Wherever a line below holds the word "written", copy that line.

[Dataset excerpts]
━━━━━━━━━━
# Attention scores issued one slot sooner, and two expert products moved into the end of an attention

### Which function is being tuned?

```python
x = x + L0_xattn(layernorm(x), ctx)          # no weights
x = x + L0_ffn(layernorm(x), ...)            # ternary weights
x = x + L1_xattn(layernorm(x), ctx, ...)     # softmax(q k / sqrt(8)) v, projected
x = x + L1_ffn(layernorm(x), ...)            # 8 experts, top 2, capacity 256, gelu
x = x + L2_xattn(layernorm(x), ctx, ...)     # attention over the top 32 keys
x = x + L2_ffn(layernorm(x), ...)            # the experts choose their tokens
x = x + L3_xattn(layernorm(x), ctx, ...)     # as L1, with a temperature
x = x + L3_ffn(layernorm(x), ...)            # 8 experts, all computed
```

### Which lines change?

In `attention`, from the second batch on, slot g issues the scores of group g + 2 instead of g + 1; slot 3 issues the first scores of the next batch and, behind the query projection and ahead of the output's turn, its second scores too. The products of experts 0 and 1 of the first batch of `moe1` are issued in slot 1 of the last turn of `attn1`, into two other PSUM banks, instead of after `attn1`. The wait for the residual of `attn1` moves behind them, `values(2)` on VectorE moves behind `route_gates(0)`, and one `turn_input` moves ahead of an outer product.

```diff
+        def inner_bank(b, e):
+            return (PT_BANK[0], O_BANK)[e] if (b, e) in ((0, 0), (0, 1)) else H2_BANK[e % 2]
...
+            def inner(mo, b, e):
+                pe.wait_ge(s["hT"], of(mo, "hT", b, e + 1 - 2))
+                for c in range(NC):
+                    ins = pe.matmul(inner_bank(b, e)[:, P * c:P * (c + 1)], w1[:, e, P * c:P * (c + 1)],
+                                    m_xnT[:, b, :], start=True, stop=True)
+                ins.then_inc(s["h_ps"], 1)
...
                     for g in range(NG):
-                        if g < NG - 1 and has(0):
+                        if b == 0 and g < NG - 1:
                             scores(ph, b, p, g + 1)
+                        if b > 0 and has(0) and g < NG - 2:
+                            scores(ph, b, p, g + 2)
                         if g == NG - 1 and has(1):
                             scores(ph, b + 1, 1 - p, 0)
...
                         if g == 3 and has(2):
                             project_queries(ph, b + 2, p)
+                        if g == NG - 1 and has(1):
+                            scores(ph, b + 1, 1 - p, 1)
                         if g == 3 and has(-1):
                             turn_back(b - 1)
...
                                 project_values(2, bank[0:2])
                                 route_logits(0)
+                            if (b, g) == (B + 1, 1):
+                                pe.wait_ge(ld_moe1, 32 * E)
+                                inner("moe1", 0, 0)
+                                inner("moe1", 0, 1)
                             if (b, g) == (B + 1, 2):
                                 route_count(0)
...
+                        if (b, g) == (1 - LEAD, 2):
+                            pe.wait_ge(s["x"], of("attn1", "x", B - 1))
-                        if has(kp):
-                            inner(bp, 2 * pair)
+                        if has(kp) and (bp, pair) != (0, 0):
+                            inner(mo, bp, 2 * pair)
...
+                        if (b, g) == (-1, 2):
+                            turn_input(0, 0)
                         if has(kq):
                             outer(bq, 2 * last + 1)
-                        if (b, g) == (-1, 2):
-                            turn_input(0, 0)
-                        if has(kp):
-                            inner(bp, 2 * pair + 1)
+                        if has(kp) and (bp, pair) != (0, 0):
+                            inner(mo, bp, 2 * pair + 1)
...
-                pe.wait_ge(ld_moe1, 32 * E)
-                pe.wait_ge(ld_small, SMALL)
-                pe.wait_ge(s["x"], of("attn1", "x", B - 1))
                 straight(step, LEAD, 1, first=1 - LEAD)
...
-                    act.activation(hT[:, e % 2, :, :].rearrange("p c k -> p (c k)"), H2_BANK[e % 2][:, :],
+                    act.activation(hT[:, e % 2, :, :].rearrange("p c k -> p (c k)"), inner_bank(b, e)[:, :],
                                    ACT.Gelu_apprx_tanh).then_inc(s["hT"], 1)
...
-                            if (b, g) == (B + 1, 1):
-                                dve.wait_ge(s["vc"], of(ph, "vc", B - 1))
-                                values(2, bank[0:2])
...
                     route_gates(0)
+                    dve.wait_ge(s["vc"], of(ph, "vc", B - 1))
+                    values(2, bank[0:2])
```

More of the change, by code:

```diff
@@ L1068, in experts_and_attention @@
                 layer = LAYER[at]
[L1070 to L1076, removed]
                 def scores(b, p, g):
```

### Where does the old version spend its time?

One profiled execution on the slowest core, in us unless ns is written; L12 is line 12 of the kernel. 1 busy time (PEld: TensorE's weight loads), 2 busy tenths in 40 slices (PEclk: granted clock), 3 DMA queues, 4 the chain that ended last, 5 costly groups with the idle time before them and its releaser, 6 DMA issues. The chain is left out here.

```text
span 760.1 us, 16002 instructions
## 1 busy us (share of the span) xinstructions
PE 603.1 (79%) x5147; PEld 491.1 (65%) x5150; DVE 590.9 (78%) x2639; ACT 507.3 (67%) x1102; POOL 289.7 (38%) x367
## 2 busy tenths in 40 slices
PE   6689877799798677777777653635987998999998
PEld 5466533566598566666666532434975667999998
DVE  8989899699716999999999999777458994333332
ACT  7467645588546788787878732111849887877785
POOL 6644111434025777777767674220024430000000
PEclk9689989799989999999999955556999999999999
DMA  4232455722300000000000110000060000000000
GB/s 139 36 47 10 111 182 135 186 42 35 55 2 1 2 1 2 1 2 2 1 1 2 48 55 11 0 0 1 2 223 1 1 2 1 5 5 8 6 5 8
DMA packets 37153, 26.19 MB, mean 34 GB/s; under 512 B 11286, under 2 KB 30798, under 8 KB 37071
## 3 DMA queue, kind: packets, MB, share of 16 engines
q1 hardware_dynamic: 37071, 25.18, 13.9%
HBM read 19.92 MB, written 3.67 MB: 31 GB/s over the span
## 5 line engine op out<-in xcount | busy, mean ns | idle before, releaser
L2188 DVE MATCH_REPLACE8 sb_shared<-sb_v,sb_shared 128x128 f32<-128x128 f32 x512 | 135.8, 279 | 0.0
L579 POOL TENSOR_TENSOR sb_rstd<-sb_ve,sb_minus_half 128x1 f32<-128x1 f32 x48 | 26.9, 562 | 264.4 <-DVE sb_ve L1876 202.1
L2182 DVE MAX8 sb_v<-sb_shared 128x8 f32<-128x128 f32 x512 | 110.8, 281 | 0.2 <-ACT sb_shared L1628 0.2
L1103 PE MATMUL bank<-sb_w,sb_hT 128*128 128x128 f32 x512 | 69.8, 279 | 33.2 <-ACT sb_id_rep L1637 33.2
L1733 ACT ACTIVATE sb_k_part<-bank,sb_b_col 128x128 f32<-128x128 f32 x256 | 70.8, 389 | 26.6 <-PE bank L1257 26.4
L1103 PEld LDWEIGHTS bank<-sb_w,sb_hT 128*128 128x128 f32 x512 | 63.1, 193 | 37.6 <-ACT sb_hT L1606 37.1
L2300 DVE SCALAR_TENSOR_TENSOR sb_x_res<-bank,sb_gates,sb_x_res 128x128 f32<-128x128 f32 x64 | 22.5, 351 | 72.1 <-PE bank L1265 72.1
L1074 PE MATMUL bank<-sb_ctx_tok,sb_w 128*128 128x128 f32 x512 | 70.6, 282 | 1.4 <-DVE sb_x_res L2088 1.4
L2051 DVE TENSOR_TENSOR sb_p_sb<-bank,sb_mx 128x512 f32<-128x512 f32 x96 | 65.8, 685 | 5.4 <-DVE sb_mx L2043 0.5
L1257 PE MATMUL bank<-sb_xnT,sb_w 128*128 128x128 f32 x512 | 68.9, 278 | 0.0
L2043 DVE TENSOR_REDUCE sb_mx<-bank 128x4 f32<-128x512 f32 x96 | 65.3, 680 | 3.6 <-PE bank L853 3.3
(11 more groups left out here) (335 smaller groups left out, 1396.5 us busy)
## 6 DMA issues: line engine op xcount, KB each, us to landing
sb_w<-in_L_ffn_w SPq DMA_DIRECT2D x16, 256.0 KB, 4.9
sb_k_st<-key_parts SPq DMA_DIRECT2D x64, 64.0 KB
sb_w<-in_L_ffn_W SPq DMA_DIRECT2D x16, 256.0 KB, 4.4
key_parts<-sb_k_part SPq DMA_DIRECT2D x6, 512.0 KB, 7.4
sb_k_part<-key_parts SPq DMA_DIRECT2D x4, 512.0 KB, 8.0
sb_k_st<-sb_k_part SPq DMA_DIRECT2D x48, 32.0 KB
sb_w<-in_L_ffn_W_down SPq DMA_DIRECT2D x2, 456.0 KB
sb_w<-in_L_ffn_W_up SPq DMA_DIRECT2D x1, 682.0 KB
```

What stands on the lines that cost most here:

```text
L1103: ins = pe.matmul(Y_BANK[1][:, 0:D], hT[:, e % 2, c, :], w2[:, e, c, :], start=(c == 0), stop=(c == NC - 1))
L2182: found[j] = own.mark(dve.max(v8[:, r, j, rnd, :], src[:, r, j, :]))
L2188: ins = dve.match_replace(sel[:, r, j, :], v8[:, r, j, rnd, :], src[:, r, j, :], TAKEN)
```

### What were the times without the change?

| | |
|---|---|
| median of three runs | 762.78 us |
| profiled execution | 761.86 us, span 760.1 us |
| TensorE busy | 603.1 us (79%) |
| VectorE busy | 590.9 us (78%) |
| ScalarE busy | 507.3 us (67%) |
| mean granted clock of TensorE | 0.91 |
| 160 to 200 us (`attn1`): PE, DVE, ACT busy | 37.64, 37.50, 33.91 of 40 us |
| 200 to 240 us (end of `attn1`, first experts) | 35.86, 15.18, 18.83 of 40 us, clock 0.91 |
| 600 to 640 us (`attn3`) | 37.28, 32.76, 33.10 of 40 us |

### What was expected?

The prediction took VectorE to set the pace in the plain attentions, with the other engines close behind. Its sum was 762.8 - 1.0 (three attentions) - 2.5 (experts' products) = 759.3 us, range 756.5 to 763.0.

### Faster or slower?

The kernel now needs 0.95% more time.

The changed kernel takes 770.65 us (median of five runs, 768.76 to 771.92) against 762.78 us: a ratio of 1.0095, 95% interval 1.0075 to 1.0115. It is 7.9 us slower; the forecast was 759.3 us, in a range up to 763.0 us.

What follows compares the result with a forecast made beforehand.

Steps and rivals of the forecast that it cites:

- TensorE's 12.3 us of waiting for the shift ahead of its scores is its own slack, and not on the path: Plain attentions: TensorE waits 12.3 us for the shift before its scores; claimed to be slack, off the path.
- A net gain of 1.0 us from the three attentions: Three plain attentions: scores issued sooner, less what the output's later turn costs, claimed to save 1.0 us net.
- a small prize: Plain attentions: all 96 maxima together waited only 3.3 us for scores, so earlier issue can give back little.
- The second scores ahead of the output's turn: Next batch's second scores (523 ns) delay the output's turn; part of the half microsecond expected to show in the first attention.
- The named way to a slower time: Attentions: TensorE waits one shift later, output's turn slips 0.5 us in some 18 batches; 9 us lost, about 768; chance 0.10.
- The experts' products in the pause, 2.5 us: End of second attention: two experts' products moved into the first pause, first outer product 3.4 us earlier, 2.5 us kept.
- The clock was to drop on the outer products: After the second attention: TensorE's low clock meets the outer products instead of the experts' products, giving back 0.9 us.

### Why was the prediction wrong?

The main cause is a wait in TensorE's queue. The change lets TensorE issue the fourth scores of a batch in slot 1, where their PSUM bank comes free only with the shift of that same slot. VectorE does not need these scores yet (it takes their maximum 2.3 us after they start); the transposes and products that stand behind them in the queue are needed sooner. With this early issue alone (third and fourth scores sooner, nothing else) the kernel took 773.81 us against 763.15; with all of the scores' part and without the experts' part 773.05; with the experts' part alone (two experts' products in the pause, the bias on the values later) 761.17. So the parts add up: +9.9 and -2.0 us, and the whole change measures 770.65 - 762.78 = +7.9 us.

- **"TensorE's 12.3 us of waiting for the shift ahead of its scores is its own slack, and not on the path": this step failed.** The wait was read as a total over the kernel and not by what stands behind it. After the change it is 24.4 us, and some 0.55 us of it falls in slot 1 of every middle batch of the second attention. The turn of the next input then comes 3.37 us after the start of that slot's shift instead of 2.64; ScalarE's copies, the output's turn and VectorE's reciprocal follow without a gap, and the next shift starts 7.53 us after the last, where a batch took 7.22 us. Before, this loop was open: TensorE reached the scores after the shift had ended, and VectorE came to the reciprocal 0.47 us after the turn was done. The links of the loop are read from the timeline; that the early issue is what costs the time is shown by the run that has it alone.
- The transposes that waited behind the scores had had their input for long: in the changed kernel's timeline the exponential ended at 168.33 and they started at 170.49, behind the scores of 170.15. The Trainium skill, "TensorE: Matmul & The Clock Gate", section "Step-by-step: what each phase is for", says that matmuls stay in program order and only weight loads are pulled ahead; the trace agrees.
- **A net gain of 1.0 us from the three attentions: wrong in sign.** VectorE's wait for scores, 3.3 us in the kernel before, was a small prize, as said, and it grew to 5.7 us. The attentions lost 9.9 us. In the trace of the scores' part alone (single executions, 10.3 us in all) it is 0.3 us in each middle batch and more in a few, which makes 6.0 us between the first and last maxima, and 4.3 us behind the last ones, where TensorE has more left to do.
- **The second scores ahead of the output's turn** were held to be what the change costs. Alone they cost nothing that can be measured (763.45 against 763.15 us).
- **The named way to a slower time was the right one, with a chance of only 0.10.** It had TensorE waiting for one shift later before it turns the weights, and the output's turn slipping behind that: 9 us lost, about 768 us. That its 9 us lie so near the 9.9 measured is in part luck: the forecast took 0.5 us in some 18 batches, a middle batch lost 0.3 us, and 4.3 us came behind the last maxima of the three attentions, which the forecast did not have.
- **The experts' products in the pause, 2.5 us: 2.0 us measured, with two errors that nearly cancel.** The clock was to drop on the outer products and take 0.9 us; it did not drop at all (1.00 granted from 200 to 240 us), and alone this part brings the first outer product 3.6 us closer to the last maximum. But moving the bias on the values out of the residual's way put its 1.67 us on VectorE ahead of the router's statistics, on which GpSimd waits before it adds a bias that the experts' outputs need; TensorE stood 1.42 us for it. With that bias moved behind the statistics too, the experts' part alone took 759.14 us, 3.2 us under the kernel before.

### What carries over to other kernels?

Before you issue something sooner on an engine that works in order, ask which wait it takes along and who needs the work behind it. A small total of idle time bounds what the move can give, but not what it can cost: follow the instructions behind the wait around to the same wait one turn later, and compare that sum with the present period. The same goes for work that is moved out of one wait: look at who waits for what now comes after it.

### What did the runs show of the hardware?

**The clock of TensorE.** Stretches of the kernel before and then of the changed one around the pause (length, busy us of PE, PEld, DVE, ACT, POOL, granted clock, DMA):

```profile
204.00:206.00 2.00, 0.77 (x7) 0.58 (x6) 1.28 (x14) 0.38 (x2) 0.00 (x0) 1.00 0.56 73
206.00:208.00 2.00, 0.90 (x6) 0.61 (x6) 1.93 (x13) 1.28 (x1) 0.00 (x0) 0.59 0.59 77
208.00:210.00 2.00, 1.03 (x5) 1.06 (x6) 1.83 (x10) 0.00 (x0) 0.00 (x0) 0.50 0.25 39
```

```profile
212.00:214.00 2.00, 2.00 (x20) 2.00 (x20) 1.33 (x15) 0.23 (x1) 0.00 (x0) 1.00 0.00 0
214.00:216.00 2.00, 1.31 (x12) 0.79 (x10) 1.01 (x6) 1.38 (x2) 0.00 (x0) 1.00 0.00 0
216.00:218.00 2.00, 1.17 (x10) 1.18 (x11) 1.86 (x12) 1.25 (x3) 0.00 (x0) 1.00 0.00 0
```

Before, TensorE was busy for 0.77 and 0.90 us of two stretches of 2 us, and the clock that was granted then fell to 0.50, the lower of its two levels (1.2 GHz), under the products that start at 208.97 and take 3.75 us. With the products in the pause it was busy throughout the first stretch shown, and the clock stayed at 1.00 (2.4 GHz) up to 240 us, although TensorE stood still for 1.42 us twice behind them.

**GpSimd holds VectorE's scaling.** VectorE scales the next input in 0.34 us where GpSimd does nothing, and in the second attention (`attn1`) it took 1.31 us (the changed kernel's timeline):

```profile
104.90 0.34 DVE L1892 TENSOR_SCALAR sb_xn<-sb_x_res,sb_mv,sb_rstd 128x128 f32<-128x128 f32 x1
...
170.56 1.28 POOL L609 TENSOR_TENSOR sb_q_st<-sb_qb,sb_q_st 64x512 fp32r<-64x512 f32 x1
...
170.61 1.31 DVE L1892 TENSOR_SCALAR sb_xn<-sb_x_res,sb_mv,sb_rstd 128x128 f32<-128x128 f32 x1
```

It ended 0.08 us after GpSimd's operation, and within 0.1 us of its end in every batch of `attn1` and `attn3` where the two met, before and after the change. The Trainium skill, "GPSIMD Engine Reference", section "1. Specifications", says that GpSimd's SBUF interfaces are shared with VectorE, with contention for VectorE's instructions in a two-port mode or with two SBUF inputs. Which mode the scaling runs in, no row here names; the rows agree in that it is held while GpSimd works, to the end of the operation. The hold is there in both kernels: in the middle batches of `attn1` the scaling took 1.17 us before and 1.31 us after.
━━━━━━━━━━
• **RESULT FOR THIS TASK**
One profiled execution on the slowest core, in us unless ns is written; L12 is line 12 of the kernel. 1 busy time (PEld: TensorE's weight loads), 2 busy tenths in 40 slices (PEclk: granted clock), 3 DMA queues, 4 the chain that ended last, 5 costly groups with the idle time before them and its releaser, 6 DMA issues. The chain is left out here.
HBM read 19.92 MB, written 3.67 MB: 31 GB/s over the span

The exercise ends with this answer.